Sixteen of the Trump supporters who received June 28 letters informing them they are targets of the investigation had signed sworn statements on Dec. 14, 2020, proclaiming themselves Georgia's "duly elected and qualified" electors, even though Trump lost the state and President Biden's electors were certified. The 17th target, state Sen. Brandon Beach (R), allegedly facilitated communication between the fake electors and the Trump campaign.

"A 'target' letter is often the final step a local or federal prosecutor will take to inform an individual they are likely to be indicted before formal charges are brought," The Washington Post explains. Some legal experts, The Atlanta Journal-Constitution reports, say the fake GOP electors "may have violated election fraud and forgery statutes, among others."

Lawyers for 11 of the 16 phony Trump electors filed a motion Tuesday to block the grand jury's "unreasonable and oppressive" subpoenas.
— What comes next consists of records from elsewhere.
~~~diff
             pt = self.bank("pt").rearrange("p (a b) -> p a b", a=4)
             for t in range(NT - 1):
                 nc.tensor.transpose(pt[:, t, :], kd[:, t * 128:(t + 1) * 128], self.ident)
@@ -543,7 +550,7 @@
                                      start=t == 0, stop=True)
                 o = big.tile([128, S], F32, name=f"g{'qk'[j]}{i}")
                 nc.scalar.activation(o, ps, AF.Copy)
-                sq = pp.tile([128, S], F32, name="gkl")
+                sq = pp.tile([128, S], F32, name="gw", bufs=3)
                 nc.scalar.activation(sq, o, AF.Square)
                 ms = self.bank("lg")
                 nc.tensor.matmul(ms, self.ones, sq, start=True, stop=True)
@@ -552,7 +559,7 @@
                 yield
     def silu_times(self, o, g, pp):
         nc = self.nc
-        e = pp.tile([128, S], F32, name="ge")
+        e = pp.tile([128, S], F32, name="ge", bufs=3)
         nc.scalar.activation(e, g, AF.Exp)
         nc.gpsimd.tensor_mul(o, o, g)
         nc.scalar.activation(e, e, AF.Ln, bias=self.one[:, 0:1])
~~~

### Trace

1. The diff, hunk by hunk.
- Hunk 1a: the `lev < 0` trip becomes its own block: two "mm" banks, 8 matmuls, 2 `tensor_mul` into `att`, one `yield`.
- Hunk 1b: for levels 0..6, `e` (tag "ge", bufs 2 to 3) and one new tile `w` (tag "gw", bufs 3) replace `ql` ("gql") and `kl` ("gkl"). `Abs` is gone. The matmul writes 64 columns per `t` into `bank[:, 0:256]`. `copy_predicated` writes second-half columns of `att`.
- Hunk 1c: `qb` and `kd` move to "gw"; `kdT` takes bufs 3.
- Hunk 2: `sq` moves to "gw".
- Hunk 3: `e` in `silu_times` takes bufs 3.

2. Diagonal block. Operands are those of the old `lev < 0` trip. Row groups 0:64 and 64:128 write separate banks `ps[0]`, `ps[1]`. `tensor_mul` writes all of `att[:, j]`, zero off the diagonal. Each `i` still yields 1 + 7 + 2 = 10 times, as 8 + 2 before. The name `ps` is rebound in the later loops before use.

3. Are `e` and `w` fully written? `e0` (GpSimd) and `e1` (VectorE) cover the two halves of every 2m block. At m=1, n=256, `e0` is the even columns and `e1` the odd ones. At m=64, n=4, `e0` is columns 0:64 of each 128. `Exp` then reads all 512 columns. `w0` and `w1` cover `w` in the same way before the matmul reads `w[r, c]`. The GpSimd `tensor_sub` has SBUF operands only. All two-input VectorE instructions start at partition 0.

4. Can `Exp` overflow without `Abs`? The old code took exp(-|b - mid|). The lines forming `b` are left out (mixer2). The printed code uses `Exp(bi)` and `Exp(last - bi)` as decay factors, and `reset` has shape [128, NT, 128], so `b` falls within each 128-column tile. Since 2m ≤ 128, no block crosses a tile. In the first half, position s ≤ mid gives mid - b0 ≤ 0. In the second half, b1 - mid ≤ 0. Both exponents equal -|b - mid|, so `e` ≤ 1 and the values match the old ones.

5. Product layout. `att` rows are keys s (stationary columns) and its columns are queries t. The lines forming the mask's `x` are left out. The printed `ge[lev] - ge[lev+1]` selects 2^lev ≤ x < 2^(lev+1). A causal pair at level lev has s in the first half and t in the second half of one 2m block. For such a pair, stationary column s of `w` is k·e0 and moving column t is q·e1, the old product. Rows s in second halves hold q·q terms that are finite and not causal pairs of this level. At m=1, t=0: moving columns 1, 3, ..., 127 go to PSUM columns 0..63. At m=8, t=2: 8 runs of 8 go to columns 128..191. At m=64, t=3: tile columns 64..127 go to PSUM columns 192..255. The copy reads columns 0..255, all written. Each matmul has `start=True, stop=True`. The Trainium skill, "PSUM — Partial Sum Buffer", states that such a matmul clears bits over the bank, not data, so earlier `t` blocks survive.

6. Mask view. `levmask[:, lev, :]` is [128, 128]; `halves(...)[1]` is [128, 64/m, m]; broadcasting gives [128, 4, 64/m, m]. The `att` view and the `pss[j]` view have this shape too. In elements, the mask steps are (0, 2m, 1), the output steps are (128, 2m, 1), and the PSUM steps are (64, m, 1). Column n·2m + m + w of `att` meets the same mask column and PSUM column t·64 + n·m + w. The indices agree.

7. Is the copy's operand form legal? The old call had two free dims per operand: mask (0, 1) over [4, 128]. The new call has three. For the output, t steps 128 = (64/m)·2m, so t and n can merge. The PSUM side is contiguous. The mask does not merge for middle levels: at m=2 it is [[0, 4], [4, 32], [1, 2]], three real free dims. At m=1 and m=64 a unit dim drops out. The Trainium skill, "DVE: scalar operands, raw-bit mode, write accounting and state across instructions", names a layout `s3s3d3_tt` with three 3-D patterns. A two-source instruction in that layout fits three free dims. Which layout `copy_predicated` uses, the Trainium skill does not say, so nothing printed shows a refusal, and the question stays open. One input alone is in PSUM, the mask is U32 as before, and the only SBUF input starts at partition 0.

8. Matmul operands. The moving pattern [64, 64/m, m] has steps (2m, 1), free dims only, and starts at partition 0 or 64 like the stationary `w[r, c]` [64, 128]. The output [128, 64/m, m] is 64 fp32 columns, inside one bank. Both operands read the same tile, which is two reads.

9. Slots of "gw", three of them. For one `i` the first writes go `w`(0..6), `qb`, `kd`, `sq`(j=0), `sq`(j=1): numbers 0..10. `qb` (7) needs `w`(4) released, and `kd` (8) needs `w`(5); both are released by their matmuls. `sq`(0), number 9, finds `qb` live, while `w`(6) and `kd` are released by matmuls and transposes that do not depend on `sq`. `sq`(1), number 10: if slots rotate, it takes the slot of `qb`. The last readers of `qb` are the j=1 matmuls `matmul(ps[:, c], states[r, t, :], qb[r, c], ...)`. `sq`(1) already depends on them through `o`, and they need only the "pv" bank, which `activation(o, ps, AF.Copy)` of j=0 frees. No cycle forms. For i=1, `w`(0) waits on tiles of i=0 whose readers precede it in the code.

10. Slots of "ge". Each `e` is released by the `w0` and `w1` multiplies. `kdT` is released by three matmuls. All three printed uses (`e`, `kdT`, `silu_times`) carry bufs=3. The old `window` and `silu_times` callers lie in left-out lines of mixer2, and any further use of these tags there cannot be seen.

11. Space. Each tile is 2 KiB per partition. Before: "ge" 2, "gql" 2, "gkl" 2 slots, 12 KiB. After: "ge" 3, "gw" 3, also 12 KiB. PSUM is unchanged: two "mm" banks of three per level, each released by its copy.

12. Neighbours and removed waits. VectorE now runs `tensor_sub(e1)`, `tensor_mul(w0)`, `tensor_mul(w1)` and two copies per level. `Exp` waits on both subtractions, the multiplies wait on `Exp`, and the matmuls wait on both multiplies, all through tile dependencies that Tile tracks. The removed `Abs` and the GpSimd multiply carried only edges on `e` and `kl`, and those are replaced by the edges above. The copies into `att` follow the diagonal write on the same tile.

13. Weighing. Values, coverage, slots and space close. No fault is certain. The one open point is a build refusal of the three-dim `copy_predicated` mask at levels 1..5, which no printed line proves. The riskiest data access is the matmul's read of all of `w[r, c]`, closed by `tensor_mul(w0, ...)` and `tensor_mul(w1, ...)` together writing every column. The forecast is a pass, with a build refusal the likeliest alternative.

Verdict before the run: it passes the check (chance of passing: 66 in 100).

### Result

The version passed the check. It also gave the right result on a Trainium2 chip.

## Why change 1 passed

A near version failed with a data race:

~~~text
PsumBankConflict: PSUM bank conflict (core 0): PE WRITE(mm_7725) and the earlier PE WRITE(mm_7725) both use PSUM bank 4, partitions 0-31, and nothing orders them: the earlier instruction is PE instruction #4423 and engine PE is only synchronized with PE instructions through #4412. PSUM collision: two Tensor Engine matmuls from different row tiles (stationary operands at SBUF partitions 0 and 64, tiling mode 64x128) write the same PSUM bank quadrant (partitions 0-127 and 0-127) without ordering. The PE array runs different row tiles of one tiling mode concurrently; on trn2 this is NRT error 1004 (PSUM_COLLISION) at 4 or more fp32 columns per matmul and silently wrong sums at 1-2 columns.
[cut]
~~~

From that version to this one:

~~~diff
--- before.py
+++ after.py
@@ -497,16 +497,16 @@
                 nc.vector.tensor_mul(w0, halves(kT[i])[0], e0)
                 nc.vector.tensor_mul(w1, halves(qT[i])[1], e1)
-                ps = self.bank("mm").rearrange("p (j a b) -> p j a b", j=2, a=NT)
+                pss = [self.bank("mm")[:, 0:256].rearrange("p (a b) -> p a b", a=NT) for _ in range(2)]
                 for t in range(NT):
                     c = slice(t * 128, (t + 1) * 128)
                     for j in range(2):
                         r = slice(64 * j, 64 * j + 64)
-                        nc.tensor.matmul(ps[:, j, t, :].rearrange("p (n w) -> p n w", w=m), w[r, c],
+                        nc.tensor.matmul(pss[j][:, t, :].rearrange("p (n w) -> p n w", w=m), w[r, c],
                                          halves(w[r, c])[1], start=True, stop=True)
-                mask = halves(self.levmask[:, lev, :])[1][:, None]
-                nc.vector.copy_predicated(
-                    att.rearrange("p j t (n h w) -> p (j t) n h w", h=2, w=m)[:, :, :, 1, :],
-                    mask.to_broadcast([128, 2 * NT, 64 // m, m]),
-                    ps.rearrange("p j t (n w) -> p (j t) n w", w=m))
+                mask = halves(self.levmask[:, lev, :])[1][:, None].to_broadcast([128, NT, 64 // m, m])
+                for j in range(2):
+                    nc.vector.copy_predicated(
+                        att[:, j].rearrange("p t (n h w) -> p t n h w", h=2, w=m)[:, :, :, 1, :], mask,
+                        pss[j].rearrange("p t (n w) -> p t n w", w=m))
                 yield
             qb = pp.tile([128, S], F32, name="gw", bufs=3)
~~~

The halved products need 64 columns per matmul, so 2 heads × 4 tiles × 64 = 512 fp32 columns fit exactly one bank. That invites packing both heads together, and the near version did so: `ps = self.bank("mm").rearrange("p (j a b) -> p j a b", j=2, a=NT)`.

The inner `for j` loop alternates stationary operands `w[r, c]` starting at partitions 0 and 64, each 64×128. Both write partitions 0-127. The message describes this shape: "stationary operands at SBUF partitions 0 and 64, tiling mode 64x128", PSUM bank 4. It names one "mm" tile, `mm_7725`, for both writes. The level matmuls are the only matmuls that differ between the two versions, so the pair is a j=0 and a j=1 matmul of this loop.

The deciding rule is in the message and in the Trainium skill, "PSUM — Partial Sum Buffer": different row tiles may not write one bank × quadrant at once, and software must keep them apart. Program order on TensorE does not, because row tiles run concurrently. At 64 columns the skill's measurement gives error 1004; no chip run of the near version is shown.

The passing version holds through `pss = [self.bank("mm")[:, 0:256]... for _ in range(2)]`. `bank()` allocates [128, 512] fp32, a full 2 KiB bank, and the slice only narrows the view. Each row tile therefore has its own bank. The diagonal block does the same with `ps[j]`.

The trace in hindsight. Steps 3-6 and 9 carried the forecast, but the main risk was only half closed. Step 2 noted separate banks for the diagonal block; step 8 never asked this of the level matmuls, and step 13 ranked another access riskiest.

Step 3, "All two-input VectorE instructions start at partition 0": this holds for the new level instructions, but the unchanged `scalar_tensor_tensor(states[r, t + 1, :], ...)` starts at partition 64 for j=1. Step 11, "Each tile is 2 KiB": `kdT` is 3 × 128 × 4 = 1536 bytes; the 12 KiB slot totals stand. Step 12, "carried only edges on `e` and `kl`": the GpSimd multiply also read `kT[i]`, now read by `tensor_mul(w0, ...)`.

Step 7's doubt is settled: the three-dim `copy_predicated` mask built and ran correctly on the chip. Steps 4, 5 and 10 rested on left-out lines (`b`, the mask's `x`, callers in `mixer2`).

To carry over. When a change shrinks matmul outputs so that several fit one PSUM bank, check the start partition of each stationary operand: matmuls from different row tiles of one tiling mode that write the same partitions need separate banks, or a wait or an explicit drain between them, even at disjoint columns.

The GOP electors were "abruptly" and "wrongfully converted" from "witnesses who were cooperating voluntarily" to targets, their lawyers claimed, and this status shift was "as best, a publicity stunt" to "force them to publicly invoke their rights" against self-incrimination.

The grand jury has also subpoenaed a raft of Trump allies, and at least two of them — Rep. Jody Hice (R-Ga.) and Sen. Lindsey Graham (R-S.C.) — are fighting the subpoenas in court, arguing their inquiries into the 2020 election are protected by the Constitution's Speech and Debate clause.